- _What this task involves_: Where in the listing does the string "trip" appear? Copy every line that holds it.

- _Material supplied_:
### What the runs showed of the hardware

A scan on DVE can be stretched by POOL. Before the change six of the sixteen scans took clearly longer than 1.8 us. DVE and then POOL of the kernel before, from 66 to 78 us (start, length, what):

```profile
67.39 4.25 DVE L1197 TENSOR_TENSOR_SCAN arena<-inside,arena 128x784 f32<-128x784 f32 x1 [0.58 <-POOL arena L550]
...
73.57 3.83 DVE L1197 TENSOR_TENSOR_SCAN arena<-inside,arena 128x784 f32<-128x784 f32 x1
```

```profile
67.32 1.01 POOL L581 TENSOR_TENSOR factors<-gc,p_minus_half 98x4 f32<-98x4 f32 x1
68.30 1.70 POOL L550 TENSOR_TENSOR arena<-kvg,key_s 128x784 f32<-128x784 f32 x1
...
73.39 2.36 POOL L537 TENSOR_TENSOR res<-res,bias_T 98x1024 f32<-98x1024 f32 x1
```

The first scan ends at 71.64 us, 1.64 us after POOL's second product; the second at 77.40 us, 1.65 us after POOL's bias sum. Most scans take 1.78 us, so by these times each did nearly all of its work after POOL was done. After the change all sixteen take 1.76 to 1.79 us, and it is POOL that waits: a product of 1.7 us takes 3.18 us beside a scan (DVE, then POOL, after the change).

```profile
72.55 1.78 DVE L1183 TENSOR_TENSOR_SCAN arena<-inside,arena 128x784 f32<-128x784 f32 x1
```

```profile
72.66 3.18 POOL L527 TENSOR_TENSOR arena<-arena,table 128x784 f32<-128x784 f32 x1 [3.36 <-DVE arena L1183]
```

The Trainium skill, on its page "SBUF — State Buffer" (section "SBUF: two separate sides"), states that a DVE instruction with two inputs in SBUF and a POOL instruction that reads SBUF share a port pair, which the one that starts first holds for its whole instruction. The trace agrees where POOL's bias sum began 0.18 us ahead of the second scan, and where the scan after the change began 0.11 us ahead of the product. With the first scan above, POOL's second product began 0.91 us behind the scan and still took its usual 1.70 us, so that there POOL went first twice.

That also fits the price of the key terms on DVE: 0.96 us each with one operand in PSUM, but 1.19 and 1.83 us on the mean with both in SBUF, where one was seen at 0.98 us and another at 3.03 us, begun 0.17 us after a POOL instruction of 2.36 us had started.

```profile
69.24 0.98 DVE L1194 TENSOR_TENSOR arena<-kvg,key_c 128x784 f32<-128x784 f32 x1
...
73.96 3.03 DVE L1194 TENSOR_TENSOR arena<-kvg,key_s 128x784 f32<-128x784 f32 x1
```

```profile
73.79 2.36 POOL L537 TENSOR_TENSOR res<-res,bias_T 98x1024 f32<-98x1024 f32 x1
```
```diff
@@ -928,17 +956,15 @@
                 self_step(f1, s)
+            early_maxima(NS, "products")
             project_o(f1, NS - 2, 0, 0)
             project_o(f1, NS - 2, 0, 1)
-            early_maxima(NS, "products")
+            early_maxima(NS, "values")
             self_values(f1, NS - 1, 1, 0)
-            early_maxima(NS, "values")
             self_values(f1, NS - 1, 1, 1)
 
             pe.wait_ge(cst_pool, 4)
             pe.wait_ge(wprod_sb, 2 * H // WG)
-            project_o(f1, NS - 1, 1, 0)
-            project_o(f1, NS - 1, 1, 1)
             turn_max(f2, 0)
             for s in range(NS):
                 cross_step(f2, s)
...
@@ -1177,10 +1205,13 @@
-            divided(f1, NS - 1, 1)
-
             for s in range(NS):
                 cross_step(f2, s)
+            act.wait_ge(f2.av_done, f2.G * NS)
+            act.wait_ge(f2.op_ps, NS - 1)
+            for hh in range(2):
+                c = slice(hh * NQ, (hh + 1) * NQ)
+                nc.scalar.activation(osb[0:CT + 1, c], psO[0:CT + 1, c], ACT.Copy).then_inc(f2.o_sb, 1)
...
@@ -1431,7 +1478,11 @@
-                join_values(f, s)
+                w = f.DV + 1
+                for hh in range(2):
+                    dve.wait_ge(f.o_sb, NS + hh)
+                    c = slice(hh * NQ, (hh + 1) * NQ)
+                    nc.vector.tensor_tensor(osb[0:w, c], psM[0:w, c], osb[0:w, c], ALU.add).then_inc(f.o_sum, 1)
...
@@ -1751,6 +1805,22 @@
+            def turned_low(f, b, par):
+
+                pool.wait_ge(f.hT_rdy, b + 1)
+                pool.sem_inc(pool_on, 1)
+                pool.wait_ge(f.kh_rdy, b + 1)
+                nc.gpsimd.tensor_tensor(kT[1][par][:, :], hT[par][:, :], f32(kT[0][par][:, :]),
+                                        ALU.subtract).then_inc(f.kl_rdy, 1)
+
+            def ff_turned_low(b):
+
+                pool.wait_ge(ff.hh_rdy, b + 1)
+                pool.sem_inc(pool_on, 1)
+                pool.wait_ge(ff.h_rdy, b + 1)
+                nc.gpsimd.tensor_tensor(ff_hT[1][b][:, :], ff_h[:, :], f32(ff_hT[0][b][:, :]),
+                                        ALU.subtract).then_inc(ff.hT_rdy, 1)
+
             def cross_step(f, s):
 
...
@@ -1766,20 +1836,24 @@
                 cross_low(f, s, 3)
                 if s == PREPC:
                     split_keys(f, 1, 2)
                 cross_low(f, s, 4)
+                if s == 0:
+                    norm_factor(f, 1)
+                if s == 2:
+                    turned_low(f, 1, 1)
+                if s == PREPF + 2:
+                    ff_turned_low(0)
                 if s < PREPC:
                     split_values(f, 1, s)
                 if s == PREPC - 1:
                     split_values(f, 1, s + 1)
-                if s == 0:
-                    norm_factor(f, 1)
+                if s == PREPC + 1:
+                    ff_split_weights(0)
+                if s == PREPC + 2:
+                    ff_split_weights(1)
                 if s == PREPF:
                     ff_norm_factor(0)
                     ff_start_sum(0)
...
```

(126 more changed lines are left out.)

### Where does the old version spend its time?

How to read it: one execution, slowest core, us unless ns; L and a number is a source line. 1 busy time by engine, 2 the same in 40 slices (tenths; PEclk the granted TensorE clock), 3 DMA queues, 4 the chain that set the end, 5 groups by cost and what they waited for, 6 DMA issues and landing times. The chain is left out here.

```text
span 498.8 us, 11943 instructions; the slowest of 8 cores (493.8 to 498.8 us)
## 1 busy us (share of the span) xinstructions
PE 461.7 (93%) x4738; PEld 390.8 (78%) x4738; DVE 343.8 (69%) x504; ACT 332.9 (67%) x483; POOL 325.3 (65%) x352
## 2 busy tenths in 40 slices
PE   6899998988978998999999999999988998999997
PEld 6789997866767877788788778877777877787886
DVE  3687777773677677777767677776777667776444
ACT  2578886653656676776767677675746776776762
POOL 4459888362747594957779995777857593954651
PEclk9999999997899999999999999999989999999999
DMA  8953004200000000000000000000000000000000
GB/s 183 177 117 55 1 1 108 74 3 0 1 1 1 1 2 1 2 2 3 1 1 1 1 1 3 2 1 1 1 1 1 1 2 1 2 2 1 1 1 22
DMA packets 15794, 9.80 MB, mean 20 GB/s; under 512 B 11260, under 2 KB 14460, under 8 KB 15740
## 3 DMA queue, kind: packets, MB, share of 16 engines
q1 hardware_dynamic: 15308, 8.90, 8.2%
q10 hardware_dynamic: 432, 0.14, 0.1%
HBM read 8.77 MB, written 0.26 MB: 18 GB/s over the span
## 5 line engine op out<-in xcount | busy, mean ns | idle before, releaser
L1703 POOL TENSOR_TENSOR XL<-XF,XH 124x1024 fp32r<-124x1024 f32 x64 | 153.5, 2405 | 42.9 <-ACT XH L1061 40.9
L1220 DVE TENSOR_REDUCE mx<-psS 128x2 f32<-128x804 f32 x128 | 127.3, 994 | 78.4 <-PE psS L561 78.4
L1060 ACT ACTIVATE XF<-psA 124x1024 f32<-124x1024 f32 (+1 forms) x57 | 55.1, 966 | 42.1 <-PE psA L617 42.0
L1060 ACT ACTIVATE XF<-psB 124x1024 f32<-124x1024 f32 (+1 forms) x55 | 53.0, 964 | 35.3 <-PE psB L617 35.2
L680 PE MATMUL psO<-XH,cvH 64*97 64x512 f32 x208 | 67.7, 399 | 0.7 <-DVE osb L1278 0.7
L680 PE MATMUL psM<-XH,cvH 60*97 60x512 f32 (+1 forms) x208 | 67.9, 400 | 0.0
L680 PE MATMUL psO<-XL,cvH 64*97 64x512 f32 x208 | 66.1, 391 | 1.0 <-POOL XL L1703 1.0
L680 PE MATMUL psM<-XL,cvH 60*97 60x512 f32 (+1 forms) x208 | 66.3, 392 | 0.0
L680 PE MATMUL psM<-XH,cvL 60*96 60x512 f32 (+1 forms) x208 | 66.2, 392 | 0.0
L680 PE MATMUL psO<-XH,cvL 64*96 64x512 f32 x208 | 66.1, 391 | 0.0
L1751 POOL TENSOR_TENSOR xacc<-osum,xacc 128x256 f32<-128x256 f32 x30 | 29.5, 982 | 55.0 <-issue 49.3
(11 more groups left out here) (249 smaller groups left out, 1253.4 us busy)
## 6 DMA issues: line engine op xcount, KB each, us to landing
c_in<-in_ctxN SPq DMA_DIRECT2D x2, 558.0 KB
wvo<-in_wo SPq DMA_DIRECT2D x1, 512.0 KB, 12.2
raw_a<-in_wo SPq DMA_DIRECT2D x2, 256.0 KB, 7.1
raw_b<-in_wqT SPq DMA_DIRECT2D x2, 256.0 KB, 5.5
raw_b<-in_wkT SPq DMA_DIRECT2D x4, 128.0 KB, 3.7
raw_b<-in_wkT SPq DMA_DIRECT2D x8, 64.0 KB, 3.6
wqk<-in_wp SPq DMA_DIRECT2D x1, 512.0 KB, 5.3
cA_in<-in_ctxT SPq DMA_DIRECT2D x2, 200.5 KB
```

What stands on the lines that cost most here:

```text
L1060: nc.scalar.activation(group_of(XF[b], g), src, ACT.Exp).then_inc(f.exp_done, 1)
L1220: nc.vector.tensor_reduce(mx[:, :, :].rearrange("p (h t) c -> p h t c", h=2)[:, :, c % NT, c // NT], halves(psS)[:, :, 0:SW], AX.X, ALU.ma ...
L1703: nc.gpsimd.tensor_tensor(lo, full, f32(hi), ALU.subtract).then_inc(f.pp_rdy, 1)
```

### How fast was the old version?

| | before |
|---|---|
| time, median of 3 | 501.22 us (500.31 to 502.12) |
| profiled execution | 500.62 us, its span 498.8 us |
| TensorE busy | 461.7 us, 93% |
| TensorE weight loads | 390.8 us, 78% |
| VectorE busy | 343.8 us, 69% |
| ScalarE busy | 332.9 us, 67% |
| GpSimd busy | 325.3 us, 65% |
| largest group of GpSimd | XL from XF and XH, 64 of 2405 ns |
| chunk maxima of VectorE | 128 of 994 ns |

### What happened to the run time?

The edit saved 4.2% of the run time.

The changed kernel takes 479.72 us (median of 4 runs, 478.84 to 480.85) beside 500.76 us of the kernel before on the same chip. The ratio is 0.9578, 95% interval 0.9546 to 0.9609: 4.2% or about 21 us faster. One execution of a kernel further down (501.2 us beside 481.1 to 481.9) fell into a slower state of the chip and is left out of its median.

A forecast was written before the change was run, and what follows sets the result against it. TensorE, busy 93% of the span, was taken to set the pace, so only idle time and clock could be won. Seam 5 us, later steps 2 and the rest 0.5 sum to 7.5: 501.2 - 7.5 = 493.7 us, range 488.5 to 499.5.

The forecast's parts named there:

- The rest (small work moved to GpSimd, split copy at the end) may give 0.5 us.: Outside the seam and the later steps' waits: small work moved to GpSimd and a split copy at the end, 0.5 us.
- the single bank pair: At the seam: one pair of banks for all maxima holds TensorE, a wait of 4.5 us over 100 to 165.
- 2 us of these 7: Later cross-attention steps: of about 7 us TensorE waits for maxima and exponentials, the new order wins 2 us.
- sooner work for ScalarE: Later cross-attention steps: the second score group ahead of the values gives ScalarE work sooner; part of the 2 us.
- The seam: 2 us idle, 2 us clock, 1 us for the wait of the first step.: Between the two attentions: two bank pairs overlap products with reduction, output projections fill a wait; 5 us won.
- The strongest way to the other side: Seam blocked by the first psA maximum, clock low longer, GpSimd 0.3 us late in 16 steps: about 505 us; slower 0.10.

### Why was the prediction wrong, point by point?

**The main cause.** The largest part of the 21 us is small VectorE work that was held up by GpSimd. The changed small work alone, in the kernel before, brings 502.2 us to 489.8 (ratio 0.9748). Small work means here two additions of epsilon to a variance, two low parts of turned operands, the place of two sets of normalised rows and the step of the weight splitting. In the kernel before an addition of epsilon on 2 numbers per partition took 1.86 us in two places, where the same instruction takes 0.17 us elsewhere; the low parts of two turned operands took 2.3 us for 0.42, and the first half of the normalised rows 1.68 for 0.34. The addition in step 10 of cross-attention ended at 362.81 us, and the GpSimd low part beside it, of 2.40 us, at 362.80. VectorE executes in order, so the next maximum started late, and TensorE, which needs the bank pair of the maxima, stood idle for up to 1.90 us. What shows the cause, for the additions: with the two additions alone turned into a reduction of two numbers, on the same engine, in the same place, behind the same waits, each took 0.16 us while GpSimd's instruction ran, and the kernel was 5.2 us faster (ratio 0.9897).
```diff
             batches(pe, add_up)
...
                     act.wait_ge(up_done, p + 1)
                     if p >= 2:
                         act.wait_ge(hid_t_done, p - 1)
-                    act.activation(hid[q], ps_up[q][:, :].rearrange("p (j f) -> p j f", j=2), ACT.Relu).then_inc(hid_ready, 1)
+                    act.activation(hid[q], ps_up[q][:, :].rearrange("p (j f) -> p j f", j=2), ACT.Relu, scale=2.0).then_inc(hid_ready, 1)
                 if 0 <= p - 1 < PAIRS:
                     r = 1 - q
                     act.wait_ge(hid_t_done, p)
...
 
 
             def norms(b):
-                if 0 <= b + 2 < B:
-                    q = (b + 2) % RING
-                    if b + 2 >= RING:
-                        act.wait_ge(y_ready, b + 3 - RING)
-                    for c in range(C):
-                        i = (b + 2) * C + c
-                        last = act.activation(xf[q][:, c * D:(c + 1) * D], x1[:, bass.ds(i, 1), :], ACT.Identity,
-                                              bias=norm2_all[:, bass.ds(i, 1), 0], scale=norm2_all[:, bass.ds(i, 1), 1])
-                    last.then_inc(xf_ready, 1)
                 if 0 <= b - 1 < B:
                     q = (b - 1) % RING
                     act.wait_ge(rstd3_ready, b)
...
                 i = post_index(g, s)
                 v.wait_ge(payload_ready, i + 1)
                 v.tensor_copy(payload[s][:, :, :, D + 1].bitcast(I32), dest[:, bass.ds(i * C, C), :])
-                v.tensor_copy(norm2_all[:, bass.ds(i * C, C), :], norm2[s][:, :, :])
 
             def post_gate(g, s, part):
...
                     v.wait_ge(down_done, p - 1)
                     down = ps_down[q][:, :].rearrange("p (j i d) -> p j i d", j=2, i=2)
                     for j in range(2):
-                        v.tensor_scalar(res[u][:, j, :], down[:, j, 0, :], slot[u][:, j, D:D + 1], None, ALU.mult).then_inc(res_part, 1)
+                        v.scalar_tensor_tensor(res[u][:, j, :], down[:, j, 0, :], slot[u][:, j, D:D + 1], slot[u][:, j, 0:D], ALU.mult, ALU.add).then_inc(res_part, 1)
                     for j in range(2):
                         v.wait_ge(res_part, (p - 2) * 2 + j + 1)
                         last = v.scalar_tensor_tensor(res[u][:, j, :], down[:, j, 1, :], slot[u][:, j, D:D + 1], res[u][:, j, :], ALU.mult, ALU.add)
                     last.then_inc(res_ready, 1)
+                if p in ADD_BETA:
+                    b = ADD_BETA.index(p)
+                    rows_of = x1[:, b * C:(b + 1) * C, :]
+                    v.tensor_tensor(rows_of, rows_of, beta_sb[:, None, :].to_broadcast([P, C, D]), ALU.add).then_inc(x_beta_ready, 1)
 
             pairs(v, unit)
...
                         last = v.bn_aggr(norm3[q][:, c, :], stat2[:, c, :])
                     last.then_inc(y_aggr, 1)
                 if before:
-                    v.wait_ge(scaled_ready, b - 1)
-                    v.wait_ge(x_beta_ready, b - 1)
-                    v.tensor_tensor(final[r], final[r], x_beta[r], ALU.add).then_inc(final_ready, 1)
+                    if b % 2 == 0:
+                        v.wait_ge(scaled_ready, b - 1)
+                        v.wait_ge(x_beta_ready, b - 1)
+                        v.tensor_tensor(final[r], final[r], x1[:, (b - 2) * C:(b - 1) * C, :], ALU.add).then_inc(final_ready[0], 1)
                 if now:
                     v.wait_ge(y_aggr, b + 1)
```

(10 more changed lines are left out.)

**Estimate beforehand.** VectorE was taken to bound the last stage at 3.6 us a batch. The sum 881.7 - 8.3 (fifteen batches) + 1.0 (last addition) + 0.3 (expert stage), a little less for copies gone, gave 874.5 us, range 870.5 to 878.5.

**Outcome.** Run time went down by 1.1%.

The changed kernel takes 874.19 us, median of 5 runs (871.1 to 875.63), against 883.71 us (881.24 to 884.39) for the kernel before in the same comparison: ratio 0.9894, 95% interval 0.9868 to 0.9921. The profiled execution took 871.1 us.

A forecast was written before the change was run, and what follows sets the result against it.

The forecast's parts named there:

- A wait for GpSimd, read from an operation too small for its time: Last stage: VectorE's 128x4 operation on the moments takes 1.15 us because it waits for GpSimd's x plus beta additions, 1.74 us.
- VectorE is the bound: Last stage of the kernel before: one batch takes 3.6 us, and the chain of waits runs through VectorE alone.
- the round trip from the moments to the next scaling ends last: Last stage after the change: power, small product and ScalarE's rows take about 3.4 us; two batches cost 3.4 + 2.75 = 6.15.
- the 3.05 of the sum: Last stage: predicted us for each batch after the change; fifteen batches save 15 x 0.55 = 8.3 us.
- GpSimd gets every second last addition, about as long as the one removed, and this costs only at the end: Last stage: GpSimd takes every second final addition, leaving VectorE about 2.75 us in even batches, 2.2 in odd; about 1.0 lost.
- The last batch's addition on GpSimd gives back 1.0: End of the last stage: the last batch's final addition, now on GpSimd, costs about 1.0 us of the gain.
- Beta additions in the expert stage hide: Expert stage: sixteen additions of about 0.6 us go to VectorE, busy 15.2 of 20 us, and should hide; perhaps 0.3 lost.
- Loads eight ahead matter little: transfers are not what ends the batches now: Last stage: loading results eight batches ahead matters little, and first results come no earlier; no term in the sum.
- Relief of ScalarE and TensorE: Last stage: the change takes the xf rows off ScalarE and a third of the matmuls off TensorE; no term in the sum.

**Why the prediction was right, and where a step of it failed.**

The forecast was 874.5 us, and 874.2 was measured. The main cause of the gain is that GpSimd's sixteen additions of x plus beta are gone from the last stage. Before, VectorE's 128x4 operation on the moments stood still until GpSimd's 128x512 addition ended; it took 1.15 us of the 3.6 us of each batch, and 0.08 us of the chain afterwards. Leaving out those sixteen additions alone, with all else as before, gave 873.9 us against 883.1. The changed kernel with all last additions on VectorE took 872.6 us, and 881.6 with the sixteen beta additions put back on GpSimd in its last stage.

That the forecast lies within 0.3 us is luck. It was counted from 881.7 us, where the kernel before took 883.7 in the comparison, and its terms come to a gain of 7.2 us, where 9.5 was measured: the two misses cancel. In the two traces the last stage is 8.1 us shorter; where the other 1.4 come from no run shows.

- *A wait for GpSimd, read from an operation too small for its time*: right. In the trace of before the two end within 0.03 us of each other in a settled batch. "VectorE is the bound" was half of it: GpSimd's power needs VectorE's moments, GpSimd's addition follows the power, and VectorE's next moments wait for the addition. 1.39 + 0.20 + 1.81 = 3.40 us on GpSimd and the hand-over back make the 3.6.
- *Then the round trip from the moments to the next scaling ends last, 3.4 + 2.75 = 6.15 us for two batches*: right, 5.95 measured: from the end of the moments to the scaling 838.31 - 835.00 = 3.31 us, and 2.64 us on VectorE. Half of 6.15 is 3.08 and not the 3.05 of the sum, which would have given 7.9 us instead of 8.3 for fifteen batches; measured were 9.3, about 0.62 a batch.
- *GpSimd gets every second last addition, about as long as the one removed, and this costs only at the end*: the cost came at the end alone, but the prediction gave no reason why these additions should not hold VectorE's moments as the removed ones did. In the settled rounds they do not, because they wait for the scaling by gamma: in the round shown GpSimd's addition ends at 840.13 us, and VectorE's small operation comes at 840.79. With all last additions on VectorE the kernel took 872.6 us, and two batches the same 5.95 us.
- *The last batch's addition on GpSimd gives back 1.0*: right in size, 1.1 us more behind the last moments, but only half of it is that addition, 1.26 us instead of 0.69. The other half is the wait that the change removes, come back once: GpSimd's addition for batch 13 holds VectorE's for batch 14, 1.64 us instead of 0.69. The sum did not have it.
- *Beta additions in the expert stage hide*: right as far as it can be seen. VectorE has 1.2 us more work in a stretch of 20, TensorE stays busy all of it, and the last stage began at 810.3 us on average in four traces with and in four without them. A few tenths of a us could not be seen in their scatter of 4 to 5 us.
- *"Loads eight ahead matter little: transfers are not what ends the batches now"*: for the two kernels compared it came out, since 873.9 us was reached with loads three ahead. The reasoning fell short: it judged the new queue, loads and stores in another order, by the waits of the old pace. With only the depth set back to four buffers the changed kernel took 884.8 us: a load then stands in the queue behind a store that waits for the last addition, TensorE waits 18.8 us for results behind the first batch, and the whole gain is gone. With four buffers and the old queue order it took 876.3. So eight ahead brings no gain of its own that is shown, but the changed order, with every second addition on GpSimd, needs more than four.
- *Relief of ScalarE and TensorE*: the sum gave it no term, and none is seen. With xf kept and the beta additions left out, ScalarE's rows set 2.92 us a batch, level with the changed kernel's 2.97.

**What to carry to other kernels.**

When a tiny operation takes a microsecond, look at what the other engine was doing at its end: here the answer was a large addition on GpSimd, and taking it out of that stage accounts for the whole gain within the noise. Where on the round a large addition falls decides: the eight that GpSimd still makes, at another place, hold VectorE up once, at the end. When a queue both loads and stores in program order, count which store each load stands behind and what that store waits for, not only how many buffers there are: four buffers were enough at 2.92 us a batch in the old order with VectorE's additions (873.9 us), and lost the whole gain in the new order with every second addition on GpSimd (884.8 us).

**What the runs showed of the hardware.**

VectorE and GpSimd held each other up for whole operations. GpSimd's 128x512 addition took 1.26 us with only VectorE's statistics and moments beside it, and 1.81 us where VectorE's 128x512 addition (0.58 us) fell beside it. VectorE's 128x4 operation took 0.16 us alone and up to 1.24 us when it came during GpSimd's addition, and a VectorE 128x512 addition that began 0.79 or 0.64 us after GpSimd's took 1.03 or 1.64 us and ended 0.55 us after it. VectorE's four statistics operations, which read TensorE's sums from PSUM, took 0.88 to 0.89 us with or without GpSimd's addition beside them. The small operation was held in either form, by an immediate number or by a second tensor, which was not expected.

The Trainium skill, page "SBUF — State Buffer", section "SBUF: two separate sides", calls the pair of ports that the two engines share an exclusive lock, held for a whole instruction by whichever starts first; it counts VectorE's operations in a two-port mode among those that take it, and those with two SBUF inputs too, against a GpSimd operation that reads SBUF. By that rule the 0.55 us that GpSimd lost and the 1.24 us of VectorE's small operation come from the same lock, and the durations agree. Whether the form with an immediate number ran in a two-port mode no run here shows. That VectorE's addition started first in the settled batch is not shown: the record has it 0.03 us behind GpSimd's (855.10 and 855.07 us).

- _Problem solution_:
- the round trip from the moments to the next scaling ends last: Last stage after the change: power, small product and ScalarE's rows take about 3.4 us; two batches cost 3.4 + 2.75 = 6.15.
- *Then the round trip from the moments to the next scaling ends last, 3.4 + 2.75 = 6.15 us for two batches*: right, 5.95 measured: from the end of the moments to the scaling 838.31 - 835.00 = 3.31 us, and 2.64 us on VectorE. Half of 6.15 is 3.08 and not the 3.05 of the sum, which would have given 7.9 us instead of 8.3 for fifteen batches; measured were 9.3, about 0.62 a batch.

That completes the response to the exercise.